(Exercise): Lines below that include the word "else" should each be copied.
Input records Start Marker
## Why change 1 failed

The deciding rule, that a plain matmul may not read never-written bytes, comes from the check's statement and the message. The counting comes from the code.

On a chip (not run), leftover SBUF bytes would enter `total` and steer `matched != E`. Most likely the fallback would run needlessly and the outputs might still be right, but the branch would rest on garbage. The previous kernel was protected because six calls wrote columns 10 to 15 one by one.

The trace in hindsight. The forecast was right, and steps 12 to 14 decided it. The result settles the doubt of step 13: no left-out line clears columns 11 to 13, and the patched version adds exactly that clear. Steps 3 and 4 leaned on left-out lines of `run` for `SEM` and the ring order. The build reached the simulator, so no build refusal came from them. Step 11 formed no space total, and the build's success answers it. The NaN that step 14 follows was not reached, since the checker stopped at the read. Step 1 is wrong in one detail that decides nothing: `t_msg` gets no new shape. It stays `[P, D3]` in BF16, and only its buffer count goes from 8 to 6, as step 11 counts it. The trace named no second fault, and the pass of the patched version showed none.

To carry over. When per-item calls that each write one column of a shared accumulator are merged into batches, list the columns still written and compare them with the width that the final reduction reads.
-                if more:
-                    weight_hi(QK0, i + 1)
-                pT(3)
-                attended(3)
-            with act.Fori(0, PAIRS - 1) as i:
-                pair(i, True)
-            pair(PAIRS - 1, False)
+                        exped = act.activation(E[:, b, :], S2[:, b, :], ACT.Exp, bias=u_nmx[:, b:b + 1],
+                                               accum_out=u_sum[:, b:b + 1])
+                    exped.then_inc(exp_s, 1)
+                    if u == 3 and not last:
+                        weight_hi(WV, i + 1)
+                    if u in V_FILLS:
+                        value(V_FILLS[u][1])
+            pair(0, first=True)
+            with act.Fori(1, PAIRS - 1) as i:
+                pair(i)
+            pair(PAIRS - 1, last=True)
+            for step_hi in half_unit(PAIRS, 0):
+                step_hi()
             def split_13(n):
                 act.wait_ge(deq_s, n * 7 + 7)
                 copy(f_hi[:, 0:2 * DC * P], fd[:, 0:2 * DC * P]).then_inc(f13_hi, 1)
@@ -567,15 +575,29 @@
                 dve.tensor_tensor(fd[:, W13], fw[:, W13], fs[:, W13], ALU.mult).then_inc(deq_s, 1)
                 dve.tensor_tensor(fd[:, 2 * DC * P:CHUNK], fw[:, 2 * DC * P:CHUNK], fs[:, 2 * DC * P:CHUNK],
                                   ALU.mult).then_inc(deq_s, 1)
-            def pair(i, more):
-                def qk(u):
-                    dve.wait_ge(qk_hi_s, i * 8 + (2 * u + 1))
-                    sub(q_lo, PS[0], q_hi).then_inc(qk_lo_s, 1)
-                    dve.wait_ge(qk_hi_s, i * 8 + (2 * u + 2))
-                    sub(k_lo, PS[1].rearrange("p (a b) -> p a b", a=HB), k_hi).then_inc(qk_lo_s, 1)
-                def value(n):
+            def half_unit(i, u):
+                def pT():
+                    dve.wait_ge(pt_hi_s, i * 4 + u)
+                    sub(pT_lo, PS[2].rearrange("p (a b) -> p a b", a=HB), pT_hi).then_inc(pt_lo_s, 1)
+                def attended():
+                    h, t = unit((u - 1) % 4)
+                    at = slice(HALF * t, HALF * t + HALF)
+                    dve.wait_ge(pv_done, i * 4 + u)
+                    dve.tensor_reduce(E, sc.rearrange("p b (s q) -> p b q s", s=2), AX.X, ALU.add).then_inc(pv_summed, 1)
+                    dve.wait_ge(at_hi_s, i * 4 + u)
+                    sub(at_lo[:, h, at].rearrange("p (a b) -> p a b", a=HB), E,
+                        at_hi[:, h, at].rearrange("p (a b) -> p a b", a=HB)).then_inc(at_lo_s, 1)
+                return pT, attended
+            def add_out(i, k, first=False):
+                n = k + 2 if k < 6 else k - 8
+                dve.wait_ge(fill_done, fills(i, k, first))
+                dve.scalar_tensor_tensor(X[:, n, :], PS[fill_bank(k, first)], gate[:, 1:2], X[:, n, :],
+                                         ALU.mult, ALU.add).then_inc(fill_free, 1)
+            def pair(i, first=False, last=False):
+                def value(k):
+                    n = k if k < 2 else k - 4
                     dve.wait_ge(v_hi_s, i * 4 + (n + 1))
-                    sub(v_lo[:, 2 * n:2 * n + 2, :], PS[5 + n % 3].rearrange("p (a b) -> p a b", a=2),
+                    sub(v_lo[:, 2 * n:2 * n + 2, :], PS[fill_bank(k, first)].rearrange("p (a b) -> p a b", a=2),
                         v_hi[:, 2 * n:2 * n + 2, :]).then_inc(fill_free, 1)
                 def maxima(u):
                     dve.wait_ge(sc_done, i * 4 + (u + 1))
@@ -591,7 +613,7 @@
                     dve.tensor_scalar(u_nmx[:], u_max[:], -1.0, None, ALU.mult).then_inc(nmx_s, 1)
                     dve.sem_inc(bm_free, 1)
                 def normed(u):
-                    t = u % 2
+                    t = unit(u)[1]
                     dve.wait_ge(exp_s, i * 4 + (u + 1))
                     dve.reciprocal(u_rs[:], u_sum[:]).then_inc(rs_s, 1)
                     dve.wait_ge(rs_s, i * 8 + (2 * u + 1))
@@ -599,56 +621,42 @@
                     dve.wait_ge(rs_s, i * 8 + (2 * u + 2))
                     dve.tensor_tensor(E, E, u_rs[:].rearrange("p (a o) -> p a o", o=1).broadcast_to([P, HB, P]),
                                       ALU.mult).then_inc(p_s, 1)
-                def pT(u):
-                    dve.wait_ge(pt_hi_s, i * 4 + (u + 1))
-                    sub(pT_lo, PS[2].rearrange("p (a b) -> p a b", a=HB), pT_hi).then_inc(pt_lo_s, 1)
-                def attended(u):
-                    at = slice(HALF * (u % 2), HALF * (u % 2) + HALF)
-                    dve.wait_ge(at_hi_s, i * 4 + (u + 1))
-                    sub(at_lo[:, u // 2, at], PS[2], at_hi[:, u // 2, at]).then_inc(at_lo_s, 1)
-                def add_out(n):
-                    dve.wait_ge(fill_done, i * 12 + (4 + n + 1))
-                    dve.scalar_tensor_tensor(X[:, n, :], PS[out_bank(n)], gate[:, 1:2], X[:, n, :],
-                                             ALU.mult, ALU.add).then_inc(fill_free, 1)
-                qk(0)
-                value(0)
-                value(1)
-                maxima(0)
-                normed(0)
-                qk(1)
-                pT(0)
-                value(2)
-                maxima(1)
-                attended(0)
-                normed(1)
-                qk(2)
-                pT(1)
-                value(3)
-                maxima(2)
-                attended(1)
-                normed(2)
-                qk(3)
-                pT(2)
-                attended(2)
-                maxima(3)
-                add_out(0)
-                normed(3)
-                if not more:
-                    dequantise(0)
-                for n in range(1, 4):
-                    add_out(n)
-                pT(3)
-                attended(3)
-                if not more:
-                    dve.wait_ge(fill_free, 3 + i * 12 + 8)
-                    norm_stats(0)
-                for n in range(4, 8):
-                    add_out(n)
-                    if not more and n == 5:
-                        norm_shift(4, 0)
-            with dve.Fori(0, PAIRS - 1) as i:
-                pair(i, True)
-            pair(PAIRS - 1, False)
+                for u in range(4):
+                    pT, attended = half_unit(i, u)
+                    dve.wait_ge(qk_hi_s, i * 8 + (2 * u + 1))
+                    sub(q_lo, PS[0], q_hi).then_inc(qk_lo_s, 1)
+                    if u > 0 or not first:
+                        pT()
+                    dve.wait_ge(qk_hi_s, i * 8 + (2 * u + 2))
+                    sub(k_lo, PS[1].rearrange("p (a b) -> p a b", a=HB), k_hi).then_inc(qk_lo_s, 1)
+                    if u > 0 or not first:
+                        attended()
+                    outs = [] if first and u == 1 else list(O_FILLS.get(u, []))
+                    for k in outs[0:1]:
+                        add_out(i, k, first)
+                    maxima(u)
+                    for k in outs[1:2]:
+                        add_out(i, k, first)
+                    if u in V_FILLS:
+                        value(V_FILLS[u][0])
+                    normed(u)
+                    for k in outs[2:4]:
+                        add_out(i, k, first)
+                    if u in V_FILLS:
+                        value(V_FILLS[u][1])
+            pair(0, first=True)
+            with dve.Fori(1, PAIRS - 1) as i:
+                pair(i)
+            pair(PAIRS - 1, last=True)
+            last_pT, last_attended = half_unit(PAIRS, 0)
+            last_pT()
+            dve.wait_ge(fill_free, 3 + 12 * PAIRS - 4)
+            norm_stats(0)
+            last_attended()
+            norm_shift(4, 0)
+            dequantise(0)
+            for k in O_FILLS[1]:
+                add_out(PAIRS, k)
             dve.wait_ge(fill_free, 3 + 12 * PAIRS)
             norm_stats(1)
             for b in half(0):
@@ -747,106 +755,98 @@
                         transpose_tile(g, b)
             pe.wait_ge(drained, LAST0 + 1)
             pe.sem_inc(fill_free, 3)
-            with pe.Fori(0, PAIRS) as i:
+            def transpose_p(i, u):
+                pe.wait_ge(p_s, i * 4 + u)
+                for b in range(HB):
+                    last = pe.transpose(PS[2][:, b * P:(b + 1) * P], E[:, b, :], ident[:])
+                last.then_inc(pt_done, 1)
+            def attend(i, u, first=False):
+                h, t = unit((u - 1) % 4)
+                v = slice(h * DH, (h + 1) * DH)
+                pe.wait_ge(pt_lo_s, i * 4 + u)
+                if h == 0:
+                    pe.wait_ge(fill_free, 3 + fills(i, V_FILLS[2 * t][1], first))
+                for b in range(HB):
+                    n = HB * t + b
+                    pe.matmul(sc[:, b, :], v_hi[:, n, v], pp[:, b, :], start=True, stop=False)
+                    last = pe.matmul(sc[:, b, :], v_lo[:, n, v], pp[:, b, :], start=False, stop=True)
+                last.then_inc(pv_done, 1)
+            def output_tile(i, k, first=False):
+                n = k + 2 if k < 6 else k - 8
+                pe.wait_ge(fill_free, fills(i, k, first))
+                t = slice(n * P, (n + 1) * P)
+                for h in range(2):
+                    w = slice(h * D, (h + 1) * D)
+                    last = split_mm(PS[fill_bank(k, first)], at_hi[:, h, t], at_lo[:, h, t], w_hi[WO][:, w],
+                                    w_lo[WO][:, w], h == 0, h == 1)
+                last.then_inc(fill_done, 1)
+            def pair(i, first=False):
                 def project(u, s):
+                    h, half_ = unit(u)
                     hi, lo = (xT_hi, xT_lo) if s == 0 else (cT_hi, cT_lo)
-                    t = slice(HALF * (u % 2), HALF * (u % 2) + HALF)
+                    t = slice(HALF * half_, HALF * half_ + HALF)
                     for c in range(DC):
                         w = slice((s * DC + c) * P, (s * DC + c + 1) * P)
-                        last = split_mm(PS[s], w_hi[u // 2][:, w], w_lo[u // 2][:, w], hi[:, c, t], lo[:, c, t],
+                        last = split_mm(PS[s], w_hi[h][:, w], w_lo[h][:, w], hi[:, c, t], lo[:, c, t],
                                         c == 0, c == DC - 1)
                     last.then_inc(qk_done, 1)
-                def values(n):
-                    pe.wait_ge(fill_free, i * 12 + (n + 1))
Input records End Marker
Input records Start Marker
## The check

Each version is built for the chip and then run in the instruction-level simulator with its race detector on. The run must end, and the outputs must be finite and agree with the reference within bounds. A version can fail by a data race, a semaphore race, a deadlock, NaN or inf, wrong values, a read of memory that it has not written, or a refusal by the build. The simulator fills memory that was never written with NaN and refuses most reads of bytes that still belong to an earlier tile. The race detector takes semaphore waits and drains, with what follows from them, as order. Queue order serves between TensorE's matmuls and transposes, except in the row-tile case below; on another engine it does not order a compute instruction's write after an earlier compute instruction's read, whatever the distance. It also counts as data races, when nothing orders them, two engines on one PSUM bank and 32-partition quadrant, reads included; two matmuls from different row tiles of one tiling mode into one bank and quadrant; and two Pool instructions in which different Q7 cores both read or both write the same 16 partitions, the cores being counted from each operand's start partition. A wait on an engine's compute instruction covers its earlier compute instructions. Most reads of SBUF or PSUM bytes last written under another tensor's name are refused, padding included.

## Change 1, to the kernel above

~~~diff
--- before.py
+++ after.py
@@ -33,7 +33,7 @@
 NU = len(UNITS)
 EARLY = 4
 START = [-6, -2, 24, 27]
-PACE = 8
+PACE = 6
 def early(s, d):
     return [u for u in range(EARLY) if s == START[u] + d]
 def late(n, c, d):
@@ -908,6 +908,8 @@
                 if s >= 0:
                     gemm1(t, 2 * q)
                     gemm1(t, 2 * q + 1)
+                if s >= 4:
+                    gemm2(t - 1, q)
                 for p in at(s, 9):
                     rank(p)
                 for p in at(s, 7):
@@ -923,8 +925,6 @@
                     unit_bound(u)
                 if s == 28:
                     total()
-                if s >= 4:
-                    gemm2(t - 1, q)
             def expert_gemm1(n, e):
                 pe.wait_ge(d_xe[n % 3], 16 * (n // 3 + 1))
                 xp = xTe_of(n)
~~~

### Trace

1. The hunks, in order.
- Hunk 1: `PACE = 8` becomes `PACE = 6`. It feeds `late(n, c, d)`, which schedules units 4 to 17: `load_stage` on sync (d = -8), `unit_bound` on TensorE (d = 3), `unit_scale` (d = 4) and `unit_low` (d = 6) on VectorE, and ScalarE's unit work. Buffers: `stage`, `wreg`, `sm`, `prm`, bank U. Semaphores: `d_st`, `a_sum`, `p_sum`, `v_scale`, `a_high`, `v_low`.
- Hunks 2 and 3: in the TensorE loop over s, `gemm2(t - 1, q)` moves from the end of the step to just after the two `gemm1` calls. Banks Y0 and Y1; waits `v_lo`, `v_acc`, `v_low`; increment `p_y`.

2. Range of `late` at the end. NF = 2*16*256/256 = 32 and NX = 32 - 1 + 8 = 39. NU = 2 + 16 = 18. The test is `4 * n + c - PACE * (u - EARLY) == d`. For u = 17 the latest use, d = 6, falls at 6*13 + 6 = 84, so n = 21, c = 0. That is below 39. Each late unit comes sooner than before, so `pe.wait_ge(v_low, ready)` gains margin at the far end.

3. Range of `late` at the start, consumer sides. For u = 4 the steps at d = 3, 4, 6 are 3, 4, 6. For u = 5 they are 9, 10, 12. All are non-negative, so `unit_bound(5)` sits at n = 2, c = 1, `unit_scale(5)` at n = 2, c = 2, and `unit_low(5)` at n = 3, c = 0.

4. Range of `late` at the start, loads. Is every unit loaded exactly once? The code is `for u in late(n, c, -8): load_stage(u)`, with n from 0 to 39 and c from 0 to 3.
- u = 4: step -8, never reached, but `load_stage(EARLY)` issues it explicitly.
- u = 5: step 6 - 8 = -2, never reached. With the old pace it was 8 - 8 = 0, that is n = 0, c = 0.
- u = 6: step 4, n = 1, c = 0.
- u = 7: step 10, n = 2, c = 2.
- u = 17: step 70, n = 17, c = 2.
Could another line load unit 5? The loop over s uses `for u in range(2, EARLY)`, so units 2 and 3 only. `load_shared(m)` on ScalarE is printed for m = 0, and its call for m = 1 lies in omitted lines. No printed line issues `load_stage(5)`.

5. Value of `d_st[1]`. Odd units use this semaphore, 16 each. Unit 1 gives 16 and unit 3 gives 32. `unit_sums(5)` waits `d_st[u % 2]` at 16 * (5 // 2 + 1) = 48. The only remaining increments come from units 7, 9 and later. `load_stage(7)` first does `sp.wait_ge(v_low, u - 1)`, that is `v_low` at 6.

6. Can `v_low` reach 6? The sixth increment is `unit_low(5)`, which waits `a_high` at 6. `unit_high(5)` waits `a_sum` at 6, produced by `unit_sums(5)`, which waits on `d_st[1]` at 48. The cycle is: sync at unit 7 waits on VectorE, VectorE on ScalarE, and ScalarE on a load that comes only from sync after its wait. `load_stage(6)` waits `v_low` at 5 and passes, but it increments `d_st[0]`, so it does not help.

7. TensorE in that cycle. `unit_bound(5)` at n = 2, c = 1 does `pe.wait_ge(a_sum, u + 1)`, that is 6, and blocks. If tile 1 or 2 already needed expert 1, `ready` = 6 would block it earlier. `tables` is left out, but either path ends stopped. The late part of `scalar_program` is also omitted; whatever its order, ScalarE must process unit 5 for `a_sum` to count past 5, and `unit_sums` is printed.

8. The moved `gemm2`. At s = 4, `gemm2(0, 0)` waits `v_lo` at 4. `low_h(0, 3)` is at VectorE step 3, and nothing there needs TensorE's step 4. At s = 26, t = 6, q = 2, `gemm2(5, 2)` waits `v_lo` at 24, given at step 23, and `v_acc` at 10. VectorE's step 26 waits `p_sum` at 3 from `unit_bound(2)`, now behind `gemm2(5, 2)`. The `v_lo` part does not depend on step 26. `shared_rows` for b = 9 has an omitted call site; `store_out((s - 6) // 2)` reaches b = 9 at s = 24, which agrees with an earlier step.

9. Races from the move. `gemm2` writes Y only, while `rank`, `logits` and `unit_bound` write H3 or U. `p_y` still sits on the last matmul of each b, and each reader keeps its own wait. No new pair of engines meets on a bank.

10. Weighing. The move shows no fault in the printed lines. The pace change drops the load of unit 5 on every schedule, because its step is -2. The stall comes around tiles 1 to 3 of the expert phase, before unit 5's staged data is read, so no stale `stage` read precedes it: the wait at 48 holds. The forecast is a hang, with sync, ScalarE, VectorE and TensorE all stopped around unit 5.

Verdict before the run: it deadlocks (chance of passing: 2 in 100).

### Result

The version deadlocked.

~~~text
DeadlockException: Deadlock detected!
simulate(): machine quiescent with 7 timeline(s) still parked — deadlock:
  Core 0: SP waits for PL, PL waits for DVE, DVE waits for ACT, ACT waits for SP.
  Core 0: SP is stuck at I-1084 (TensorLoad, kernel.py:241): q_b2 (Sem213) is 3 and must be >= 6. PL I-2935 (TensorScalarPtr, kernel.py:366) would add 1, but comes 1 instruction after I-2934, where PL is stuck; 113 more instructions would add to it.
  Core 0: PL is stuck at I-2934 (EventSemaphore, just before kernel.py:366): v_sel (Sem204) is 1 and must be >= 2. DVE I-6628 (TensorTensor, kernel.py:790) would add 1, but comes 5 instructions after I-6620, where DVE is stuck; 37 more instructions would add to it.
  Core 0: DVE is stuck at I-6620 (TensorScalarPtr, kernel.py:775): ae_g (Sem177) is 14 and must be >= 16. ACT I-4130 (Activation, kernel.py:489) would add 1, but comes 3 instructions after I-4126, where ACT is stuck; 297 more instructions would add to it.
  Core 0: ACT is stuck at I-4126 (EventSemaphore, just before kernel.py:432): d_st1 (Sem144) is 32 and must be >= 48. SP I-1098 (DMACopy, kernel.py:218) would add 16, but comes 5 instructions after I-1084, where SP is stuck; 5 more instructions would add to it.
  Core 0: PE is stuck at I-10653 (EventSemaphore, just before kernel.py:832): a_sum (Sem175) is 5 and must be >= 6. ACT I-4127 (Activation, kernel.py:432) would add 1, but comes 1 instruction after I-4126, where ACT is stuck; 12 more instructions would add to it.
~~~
Input records End Marker
(Task response):
+                n = k + 2 if k < 6 else k - 8
+                    n = k if k < 2 else k - 4
+                    outs = [] if first and u == 1 else list(O_FILLS.get(u, []))
+                n = k + 2 if k < 6 else k - 8
                     hi, lo = (xT_hi, xT_lo) if s == 0 else (cT_hi, cT_lo)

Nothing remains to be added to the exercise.